• **Problem description**
Retype, word for word, every line from the one holding "What stands on" through the one holding "Run time stayed" in the entries below, both included, and only those lines.

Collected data

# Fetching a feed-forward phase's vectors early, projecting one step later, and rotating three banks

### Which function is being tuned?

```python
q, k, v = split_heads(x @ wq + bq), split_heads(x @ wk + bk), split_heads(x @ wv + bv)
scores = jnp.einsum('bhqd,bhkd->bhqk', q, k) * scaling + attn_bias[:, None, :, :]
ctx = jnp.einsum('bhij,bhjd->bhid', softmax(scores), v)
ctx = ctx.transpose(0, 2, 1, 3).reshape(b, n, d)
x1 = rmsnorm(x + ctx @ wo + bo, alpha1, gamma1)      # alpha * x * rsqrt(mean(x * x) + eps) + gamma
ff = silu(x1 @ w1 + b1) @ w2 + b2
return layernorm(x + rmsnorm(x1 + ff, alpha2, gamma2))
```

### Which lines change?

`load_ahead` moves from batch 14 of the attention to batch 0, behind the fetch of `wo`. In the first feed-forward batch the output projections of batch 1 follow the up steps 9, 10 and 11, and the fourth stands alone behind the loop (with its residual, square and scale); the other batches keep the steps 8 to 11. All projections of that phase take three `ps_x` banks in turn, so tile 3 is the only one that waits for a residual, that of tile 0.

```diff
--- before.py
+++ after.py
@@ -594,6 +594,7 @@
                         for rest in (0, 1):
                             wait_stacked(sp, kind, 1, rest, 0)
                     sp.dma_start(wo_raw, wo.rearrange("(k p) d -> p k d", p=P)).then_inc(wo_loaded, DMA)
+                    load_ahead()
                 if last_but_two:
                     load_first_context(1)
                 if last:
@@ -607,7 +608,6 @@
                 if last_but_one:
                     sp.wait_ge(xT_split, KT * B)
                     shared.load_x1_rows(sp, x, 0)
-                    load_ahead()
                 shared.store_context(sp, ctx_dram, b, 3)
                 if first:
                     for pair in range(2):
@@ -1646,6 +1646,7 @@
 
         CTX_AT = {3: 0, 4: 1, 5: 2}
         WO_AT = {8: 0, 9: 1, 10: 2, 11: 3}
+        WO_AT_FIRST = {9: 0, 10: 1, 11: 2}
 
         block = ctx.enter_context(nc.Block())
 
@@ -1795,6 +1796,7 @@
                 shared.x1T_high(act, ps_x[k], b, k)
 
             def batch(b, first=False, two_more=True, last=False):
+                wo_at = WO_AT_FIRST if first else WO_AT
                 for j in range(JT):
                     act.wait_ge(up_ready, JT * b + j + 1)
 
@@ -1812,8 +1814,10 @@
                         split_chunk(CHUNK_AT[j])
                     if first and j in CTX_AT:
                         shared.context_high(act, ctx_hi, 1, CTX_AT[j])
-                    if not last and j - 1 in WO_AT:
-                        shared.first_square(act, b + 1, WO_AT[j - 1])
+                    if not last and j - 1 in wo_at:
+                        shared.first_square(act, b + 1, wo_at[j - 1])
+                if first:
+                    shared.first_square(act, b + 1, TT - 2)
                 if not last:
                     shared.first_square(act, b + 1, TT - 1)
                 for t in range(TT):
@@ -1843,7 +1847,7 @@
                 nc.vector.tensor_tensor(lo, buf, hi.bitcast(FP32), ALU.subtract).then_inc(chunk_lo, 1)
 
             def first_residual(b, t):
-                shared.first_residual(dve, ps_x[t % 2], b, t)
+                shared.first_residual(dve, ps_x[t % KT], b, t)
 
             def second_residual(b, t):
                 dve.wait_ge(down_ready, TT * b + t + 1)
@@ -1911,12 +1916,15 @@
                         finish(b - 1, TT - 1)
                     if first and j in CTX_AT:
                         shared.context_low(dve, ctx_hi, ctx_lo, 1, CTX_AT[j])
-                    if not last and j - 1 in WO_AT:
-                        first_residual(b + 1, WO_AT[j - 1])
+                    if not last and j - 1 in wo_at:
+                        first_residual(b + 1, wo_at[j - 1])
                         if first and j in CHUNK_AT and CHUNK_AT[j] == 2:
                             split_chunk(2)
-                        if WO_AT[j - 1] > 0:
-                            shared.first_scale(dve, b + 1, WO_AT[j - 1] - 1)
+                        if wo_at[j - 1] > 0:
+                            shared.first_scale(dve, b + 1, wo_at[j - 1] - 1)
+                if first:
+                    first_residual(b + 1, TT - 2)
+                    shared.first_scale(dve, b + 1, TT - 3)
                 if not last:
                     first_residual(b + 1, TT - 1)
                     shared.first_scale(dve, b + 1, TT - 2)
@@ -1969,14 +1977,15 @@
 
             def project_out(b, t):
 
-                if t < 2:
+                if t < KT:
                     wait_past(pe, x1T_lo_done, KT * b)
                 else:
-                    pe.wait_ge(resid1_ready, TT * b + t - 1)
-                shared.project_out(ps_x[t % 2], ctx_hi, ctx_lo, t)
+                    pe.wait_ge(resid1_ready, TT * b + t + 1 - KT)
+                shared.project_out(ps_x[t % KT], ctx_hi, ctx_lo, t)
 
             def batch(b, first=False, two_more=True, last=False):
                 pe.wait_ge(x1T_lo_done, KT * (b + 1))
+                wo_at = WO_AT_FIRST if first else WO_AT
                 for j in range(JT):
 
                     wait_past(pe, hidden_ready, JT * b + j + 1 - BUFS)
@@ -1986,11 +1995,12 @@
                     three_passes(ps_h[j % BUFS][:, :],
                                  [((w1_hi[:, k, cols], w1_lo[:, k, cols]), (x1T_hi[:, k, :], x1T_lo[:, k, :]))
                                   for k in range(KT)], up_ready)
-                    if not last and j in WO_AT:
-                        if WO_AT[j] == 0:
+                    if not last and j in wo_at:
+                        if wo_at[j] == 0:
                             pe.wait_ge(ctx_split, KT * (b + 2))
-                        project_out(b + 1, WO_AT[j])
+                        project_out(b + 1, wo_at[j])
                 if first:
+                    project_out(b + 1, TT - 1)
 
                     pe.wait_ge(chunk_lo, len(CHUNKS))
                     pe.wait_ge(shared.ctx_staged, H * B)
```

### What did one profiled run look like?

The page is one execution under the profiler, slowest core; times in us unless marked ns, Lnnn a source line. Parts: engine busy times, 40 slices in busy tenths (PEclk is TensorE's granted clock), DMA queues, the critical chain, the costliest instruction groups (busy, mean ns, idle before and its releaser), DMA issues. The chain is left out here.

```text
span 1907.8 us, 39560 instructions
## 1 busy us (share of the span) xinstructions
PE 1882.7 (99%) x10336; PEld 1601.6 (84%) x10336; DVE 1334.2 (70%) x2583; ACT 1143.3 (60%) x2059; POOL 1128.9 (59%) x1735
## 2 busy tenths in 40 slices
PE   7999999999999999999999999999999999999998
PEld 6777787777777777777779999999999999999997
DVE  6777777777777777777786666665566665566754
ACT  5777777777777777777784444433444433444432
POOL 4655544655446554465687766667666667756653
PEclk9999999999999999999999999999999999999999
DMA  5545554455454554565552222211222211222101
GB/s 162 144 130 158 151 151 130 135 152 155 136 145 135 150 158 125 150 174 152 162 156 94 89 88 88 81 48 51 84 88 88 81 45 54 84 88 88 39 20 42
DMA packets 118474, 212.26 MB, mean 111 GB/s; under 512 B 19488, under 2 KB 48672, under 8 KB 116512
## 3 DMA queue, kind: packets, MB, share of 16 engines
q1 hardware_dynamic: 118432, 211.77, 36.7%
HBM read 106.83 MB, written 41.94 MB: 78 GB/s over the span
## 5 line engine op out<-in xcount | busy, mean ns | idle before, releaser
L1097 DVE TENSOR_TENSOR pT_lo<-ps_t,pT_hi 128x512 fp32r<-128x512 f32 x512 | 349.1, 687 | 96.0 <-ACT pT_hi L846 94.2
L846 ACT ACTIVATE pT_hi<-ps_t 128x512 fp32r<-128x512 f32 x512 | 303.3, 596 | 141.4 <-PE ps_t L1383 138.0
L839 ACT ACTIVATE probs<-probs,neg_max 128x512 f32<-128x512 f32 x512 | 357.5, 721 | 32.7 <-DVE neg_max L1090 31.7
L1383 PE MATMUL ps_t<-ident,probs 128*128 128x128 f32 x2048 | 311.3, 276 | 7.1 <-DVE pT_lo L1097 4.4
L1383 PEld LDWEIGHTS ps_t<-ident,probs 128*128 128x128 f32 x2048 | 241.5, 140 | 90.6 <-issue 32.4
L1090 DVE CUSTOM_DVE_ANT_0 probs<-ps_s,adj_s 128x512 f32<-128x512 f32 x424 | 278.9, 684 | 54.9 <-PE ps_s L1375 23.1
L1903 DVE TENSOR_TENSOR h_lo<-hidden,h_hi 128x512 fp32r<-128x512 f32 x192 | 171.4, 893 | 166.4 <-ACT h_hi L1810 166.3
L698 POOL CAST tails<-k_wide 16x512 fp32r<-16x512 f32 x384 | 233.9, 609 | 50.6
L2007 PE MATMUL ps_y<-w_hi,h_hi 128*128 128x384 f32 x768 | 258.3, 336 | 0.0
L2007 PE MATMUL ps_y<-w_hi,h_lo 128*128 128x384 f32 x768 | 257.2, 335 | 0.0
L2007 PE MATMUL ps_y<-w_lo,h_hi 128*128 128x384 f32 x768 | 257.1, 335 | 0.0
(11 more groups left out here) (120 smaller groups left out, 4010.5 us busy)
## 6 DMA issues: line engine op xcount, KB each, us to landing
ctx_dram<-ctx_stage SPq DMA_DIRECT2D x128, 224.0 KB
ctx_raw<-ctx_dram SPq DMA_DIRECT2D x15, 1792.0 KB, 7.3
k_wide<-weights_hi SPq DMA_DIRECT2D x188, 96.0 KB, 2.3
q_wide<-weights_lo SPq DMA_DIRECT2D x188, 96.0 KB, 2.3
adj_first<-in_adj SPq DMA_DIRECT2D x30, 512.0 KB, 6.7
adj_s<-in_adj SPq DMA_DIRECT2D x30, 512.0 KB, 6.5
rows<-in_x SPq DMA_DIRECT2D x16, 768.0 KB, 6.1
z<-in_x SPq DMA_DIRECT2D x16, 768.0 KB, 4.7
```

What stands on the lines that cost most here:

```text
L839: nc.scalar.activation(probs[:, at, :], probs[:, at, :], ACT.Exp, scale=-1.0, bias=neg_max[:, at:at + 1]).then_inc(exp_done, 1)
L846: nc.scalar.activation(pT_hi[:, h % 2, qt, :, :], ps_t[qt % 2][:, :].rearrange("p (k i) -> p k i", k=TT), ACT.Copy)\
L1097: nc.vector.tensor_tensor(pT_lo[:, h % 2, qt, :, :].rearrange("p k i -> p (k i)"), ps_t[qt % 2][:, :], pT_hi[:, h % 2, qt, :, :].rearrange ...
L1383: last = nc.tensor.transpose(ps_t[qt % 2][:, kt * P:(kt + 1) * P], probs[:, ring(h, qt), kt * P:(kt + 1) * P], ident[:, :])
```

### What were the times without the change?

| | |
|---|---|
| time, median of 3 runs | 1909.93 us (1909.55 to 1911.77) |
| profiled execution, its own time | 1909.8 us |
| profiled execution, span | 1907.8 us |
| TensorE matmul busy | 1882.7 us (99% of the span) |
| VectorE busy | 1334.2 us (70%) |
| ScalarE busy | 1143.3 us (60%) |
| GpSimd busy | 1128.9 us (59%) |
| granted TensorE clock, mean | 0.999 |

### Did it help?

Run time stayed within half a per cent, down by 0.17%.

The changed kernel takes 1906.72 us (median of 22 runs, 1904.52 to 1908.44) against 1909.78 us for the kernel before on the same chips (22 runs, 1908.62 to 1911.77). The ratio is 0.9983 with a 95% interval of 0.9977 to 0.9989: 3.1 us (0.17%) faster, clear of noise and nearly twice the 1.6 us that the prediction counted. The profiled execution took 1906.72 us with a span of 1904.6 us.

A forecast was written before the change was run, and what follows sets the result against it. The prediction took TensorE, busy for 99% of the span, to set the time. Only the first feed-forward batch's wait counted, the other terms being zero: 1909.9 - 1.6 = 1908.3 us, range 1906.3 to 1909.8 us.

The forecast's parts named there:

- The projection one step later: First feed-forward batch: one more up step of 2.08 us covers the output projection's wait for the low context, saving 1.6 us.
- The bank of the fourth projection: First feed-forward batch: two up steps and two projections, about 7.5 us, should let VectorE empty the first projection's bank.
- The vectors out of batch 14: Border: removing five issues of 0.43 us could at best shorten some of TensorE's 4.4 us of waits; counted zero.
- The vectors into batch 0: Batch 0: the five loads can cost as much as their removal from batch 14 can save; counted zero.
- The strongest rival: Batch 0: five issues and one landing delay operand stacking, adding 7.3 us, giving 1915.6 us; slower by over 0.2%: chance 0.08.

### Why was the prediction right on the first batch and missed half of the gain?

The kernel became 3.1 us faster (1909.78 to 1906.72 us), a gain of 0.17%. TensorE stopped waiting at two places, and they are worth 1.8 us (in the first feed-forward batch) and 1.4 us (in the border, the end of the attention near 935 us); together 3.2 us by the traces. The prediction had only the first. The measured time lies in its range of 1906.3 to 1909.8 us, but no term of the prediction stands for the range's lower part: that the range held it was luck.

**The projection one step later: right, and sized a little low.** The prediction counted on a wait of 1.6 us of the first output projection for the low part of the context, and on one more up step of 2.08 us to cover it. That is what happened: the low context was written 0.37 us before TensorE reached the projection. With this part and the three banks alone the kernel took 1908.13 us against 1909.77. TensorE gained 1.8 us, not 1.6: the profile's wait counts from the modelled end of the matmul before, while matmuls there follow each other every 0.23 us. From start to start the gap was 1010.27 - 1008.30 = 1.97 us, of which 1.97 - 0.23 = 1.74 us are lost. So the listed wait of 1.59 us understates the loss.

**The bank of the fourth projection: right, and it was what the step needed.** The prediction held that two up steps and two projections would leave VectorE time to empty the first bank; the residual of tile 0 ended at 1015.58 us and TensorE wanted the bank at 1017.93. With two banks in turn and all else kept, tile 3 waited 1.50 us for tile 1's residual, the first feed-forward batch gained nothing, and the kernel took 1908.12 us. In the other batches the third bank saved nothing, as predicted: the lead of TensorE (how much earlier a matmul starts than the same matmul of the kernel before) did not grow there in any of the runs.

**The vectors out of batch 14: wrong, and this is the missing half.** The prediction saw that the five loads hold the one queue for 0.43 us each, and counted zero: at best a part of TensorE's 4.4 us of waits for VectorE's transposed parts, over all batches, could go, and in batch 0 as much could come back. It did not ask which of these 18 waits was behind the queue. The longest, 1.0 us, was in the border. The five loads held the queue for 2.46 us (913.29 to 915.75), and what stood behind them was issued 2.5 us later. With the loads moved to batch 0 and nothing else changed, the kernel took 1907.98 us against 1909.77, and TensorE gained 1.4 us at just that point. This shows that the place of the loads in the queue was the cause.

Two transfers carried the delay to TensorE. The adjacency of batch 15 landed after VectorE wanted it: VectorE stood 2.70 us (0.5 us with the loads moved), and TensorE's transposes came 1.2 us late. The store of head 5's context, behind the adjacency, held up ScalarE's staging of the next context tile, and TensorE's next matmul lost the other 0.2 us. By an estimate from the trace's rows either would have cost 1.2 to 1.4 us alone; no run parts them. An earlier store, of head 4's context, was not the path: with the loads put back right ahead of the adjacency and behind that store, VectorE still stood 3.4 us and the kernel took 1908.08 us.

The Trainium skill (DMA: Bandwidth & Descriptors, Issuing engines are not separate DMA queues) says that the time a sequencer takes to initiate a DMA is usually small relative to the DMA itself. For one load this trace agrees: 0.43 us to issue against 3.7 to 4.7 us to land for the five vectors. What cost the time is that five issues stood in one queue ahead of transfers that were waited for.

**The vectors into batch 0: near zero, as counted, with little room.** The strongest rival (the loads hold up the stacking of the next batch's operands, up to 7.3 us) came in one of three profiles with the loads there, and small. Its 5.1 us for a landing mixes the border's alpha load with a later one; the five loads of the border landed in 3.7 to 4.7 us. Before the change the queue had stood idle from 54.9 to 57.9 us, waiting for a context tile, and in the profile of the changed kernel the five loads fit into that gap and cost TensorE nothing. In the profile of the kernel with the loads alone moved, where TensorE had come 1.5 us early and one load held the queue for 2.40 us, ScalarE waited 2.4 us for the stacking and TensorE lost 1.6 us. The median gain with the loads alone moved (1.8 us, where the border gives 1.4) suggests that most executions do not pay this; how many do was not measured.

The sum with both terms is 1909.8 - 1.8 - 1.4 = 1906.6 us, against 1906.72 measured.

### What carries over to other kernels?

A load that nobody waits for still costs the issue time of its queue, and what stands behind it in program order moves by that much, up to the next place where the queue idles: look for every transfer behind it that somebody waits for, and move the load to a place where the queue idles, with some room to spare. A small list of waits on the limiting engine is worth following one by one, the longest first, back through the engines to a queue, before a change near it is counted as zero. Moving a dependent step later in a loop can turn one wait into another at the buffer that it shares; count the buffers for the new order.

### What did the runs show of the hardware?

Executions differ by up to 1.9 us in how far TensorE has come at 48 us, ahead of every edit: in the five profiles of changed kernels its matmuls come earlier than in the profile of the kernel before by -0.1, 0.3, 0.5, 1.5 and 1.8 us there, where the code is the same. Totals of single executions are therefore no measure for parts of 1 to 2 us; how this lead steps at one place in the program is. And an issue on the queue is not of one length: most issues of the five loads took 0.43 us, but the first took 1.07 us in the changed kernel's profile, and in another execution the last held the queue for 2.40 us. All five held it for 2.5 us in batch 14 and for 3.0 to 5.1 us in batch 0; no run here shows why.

• **Expected output**
What stands on the lines that cost most here:

```text
L839: nc.scalar.activation(probs[:, at, :], probs[:, at, :], ACT.Exp, scale=-1.0, bias=neg_max[:, at:at + 1]).then_inc(exp_done, 1)
L846: nc.scalar.activation(pT_hi[:, h % 2, qt, :, :], ps_t[qt % 2][:, :].rearrange("p (k i) -> p k i", k=TT), ACT.Copy)\
L1097: nc.vector.tensor_tensor(pT_lo[:, h % 2, qt, :, :].rearrange("p k i -> p (k i)"), ps_t[qt % 2][:, :], pT_hi[:, h % 2, qt, :, :].rearrange ...
L1383: last = nc.tensor.transpose(ps_t[qt % 2][:, kt * P:(kt + 1) * P], probs[:, ring(h, qt), kt * P:(kt + 1) * P], ident[:, :])
```

### What were the times without the change?

| | |
|---|---|
| time, median of 3 runs | 1909.93 us (1909.55 to 1911.77) |
| profiled execution, its own time | 1909.8 us |
| profiled execution, span | 1907.8 us |
| TensorE matmul busy | 1882.7 us (99% of the span) |
| VectorE busy | 1334.2 us (70%) |
| ScalarE busy | 1143.3 us (60%) |
| GpSimd busy | 1128.9 us (59%) |
| granted TensorE clock, mean | 0.999 |

### Did it help?

Run time stayed within half a per cent, down by 0.17%.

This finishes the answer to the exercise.